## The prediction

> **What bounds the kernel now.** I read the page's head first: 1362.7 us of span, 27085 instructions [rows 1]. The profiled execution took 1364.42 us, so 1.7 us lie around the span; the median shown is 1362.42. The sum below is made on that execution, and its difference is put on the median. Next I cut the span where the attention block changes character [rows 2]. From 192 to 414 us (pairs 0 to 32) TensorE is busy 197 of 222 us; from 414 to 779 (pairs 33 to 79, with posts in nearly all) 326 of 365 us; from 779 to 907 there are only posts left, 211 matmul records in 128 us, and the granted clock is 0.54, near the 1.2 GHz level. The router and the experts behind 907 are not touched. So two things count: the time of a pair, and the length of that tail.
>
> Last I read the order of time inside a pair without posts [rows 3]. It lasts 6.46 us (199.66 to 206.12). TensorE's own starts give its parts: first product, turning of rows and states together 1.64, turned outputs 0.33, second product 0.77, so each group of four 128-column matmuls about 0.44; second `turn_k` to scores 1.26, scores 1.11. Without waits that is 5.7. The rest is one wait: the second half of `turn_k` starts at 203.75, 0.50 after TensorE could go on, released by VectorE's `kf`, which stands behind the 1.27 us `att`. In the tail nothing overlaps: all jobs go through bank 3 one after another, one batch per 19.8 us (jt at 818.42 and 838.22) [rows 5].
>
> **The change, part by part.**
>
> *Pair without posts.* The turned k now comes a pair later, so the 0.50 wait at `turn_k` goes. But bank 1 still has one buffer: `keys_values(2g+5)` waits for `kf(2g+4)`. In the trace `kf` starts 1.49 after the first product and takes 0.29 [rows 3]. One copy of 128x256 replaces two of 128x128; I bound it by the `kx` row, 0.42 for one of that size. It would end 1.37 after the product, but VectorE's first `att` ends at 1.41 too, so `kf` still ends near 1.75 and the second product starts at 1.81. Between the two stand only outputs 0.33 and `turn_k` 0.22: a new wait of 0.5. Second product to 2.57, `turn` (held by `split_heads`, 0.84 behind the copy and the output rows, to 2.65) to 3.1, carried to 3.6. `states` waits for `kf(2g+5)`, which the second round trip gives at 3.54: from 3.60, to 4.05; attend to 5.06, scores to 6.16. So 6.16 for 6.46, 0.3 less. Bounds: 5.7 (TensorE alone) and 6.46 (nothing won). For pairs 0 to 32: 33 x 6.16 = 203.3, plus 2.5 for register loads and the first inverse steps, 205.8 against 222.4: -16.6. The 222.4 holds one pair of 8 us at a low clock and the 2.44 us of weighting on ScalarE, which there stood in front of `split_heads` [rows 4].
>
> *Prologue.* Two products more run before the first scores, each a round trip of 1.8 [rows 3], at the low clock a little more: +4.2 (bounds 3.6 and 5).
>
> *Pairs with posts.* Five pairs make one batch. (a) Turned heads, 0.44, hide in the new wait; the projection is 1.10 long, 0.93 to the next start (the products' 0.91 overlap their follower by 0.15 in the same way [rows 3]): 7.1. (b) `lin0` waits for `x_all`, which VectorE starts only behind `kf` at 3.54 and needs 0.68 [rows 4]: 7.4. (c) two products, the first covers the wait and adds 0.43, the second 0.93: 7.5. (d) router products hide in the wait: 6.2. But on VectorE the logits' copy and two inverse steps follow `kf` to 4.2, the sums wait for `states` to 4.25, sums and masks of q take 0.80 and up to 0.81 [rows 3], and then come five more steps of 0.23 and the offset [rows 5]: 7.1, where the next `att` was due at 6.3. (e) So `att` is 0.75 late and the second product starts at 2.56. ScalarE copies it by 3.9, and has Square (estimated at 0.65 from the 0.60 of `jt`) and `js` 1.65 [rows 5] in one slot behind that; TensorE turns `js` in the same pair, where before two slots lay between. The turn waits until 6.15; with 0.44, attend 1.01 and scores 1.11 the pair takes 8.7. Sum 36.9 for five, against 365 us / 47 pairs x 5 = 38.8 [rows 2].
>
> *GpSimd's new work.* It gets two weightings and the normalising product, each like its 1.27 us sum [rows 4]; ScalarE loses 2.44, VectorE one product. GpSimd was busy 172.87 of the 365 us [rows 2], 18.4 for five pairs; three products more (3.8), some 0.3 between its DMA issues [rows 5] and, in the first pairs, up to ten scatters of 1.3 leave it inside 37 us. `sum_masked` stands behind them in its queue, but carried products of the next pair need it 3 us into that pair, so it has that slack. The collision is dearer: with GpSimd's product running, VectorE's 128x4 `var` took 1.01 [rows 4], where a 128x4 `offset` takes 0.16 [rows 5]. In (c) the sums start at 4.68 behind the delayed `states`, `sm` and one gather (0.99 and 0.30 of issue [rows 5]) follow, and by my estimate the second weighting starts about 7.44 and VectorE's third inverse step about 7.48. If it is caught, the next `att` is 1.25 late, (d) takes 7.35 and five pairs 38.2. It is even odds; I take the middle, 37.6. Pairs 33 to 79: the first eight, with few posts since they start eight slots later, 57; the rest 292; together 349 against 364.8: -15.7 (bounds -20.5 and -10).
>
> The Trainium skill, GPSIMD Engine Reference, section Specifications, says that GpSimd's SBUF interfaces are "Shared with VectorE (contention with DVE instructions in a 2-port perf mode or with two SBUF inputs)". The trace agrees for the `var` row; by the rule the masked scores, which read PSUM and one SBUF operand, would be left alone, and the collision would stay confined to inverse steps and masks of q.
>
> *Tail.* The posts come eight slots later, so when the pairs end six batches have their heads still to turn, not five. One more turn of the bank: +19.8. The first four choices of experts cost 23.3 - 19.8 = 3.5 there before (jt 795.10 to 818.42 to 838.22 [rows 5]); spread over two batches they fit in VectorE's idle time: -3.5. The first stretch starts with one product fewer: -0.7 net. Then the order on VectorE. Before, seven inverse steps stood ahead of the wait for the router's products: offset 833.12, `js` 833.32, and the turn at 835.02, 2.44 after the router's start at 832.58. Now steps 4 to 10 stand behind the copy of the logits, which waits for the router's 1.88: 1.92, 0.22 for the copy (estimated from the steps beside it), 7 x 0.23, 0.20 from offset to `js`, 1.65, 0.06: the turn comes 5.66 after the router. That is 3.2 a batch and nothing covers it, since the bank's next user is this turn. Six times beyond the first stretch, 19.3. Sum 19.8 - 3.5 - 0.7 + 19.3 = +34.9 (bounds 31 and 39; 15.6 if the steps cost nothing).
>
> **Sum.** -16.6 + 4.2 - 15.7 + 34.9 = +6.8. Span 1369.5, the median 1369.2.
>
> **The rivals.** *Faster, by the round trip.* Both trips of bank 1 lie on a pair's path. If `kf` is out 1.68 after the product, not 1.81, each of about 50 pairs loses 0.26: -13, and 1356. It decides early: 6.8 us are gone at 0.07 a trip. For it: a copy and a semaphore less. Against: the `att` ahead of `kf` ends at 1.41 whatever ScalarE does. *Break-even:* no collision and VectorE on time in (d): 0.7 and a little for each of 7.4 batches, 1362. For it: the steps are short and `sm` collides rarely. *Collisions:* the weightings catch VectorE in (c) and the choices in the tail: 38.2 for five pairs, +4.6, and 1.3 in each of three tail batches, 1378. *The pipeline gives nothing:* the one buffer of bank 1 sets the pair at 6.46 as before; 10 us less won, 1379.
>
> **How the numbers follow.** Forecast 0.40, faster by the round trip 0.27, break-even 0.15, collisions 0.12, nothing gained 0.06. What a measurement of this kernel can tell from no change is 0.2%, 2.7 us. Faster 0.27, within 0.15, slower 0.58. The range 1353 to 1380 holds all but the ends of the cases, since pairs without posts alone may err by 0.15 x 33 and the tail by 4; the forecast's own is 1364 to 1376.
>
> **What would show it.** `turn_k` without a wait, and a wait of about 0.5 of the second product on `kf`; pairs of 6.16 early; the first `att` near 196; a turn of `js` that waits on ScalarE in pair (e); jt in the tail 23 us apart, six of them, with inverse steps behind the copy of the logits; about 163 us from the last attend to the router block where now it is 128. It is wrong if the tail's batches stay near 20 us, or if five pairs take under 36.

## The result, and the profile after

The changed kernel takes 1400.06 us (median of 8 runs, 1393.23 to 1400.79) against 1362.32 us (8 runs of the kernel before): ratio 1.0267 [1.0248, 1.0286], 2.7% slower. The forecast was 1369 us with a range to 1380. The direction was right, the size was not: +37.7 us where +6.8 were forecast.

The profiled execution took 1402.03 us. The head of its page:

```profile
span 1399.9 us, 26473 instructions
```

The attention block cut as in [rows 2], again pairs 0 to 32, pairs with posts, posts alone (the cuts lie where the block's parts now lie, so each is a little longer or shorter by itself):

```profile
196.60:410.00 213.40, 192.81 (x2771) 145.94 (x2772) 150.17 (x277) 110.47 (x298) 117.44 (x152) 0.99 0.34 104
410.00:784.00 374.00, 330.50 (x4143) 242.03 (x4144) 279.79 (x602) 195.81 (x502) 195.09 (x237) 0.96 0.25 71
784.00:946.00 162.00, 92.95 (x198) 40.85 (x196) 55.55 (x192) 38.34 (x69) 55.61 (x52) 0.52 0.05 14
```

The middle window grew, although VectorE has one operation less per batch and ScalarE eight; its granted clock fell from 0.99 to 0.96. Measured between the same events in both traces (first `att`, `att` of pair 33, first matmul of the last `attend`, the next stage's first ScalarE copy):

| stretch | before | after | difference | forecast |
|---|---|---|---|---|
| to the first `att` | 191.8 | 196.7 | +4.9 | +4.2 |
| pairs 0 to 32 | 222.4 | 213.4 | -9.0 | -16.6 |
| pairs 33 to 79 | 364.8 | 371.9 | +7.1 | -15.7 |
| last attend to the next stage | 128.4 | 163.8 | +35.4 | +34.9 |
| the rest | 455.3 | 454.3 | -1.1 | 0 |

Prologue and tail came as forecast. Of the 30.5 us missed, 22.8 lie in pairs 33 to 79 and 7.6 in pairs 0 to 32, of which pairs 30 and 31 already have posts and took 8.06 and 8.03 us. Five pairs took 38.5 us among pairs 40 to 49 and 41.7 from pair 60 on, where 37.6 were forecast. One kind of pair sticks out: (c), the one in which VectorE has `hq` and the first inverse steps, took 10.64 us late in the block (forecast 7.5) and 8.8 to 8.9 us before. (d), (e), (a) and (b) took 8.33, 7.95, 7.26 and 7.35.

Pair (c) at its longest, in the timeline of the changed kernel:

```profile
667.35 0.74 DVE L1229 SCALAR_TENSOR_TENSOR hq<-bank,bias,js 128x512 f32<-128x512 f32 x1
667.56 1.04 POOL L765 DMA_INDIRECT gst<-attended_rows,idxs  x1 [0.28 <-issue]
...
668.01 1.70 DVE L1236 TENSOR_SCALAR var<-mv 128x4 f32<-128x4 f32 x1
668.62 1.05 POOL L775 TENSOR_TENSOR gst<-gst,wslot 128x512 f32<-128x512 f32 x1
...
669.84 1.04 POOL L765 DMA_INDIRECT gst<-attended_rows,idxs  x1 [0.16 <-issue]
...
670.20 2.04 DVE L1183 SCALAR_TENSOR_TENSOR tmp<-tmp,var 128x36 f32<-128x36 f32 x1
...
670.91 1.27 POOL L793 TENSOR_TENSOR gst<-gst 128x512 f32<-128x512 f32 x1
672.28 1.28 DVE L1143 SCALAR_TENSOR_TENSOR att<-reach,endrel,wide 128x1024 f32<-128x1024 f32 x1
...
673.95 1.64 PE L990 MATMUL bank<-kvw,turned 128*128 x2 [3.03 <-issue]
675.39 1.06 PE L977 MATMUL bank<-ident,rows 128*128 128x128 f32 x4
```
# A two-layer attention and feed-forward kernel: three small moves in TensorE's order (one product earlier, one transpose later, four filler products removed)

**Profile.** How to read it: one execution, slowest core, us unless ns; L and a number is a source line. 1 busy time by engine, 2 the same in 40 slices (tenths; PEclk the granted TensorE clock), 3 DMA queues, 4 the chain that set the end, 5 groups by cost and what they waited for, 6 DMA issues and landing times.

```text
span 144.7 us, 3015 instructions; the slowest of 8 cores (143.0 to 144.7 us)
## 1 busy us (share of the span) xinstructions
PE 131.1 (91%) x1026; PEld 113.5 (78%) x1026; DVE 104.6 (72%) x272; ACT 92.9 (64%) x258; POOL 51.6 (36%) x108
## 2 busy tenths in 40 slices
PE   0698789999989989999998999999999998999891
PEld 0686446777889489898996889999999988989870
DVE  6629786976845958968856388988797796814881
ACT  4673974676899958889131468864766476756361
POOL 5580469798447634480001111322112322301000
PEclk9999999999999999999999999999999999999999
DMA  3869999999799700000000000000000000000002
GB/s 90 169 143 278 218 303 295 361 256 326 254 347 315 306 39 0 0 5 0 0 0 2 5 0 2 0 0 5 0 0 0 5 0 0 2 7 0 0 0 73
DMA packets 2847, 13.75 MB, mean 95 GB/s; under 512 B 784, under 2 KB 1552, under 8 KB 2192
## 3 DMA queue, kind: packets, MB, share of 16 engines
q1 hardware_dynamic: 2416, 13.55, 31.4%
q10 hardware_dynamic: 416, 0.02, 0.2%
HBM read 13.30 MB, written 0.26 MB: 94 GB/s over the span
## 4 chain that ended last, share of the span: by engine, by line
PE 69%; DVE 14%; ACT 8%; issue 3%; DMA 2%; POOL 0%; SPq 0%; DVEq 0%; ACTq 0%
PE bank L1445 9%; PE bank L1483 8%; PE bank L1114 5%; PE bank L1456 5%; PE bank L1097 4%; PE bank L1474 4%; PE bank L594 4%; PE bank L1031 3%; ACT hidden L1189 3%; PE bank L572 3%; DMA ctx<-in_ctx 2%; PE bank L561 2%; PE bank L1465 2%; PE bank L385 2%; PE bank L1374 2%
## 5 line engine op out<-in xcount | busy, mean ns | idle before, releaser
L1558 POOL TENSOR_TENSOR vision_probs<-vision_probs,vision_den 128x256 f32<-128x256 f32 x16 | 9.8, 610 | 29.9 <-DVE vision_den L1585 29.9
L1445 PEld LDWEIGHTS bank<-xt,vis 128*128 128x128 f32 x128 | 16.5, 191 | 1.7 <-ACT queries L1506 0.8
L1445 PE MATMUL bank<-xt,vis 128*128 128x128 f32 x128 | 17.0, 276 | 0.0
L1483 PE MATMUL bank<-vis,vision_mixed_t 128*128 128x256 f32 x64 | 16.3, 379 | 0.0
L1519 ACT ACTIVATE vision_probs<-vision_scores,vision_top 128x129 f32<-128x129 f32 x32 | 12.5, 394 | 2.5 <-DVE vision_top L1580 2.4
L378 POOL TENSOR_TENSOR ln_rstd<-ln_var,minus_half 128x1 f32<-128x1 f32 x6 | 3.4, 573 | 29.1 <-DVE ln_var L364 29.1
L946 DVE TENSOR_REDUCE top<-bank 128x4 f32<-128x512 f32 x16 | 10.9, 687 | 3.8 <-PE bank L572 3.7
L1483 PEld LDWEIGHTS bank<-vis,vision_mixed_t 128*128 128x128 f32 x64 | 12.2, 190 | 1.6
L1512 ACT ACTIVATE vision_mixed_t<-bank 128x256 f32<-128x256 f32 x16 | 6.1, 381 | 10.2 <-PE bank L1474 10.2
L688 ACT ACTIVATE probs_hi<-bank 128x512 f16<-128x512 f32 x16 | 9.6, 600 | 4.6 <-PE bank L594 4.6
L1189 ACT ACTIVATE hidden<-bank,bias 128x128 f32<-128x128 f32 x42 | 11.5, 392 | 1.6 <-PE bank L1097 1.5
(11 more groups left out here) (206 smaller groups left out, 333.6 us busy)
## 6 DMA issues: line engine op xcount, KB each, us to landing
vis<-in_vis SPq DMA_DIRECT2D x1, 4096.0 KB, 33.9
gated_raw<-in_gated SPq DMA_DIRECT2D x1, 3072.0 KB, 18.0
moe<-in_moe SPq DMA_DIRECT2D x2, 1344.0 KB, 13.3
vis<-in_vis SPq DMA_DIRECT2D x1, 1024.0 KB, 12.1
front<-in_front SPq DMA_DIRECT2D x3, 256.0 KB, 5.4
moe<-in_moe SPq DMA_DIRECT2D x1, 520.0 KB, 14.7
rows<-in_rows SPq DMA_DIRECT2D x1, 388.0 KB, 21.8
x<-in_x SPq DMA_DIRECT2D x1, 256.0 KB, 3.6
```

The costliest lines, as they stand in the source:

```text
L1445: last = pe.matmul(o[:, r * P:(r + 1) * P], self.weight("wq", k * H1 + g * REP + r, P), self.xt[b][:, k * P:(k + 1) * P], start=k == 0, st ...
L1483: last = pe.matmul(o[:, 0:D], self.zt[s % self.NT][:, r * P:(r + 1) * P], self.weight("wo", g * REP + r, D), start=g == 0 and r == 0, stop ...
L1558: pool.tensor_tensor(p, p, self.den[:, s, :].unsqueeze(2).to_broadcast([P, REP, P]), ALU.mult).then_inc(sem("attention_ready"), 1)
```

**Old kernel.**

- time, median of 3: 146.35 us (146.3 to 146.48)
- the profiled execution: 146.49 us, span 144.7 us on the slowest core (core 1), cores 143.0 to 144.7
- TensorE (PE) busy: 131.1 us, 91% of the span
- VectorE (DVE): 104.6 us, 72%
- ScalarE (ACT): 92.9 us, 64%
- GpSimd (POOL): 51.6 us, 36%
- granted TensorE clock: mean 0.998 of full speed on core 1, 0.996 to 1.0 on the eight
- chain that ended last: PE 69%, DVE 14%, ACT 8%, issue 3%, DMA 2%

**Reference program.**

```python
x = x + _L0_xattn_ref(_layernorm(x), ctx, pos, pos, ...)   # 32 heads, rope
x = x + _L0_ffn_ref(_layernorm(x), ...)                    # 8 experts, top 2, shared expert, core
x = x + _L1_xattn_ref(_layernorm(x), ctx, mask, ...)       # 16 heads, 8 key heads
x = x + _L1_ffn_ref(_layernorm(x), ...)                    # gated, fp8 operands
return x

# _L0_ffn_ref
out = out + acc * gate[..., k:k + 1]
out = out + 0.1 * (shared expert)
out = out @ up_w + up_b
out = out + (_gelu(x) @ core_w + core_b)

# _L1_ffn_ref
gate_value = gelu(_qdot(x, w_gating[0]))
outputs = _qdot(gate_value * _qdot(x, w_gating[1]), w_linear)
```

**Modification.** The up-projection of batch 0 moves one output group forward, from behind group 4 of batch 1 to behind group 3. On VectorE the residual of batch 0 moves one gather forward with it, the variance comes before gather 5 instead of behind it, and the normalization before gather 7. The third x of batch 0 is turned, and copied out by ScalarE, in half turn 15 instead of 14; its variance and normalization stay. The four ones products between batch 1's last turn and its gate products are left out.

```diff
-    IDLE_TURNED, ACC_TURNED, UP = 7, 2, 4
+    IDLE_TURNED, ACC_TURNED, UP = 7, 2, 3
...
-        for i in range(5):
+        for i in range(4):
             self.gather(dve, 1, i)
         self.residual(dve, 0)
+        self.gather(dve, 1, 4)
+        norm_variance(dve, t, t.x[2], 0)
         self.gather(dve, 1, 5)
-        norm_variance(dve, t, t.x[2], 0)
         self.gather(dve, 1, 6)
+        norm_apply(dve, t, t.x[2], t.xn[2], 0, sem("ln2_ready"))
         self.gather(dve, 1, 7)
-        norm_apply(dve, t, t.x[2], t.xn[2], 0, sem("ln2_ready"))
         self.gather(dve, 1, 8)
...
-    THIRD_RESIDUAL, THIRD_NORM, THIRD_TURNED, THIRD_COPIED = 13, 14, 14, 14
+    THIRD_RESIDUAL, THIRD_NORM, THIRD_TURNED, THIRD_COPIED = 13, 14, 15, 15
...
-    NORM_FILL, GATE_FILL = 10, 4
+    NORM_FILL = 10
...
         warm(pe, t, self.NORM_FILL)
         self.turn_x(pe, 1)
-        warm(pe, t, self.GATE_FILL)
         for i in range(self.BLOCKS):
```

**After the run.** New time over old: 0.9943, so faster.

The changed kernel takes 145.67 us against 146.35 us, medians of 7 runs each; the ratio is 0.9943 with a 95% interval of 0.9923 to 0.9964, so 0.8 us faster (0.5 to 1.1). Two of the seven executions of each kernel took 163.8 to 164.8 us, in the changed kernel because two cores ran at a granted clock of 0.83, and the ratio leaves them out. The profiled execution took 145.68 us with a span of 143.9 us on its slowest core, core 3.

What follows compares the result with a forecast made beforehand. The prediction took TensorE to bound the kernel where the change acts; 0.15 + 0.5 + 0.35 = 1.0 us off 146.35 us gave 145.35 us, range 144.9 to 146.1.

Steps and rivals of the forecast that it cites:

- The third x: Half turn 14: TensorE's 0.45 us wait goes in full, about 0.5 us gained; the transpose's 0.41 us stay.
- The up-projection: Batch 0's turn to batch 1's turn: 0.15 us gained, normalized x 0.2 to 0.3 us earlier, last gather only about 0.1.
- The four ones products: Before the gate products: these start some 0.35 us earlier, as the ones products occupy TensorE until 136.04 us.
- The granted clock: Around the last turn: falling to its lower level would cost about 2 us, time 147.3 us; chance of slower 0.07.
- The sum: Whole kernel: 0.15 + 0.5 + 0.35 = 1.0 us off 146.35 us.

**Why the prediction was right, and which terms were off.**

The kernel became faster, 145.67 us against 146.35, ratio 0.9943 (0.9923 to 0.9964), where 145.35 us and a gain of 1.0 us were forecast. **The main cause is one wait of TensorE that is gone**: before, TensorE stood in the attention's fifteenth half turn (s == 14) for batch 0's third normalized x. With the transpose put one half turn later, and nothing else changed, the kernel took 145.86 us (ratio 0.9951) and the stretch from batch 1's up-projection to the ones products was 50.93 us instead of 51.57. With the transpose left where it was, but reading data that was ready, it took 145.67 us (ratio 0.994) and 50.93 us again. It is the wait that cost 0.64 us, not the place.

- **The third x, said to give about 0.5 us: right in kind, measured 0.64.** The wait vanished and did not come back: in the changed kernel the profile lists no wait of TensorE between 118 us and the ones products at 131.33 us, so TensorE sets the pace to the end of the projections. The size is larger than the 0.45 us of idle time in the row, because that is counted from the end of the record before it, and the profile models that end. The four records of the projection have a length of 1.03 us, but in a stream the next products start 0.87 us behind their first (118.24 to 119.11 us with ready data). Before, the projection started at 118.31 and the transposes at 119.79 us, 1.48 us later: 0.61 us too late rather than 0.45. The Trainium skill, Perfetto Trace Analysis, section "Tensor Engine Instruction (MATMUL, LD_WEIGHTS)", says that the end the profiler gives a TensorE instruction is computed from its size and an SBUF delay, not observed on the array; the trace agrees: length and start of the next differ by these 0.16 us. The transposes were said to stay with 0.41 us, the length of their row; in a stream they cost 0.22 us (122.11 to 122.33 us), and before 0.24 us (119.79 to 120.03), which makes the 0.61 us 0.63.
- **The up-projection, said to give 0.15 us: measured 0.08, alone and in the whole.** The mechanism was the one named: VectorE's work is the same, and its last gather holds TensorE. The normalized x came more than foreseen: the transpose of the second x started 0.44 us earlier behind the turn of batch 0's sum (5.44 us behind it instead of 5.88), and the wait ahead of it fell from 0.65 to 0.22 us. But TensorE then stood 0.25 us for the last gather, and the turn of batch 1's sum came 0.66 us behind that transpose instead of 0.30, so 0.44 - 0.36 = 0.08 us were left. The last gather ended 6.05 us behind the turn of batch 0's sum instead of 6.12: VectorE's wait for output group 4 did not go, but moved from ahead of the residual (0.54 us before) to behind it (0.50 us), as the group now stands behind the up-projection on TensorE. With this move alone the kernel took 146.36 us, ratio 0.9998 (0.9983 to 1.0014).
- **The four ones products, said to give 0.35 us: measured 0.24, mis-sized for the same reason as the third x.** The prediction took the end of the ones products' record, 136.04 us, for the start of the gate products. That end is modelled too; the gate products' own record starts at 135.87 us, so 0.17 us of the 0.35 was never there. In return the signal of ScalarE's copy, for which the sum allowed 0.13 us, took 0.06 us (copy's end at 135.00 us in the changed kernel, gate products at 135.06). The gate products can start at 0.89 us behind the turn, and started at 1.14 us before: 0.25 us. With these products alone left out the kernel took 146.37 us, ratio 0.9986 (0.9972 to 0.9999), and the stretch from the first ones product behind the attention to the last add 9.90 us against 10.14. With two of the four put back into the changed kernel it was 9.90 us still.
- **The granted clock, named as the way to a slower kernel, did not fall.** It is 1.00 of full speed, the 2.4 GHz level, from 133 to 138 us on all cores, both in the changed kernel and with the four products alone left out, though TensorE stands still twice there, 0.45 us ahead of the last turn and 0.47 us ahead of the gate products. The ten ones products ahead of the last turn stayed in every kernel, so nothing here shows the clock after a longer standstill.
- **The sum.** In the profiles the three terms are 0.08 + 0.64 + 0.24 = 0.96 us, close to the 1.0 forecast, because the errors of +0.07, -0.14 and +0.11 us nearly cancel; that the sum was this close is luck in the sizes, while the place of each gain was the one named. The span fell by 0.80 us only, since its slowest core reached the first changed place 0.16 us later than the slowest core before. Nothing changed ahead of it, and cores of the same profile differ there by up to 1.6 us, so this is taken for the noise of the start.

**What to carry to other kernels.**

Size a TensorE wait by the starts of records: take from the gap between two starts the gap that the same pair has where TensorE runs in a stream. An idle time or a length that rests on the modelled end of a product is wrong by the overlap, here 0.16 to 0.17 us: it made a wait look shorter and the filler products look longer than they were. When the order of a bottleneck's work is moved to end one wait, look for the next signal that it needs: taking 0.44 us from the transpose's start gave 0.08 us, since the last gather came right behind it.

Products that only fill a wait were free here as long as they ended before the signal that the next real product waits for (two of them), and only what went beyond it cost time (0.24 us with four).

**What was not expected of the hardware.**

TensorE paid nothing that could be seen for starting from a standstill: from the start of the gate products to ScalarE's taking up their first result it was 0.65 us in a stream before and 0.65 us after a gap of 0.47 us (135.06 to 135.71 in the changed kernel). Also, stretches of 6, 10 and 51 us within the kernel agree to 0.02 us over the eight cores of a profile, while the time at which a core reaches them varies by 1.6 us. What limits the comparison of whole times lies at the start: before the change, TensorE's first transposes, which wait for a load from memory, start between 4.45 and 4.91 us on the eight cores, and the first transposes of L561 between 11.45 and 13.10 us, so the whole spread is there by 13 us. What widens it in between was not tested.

######

What is being asked:
Which lines in the material contain the word "GpSimd"? Pull each of them out.

Solution to this task:
> *GpSimd's new work.* It gets two weightings and the normalising product, each like its 1.27 us sum [rows 4]; ScalarE loses 2.44, VectorE one product. GpSimd was busy 172.87 of the 365 us [rows 2], 18.4 for five pairs; three products more (3.8), some 0.3 between its DMA issues [rows 5] and, in the first pairs, up to ten scatters of 1.3 leave it inside 37 us. `sum_masked` stands behind them in its queue, but carried products of the next pair need it 3 us into that pair, so it has that slack. The collision is dearer: with GpSimd's product running, VectorE's 128x4 `var` took 1.01 [rows 4], where a 128x4 `offset` takes 0.16 [rows 5]. In (c) the sums start at 4.68 behind the delayed `states`, `sm` and one gather (0.99 and 0.30 of issue [rows 5]) follow, and by my estimate the second weighting starts about 7.44 and VectorE's third inverse step about 7.48. If it is caught, the next `att` is 1.25 late, (d) takes 7.35 and five pairs 38.2. It is even odds; I take the middle, 37.6. Pairs 33 to 79: the first eight, with few posts since they start eight slots later, 57; the rest 292; together 349 against 364.8: -15.7 (bounds -20.5 and -10).
> The Trainium skill, GPSIMD Engine Reference, section Specifications, says that GpSimd's SBUF interfaces are "Shared with VectorE (contention with DVE instructions in a 2-port perf mode or with two SBUF inputs)". The trace agrees for the `var` row; by the rule the masked scores, which read PSUM and one SBUF operand, would be left alone, and the collision would stay confined to inverse steps and masks of q.
- GpSimd (POOL): 51.6 us, 36%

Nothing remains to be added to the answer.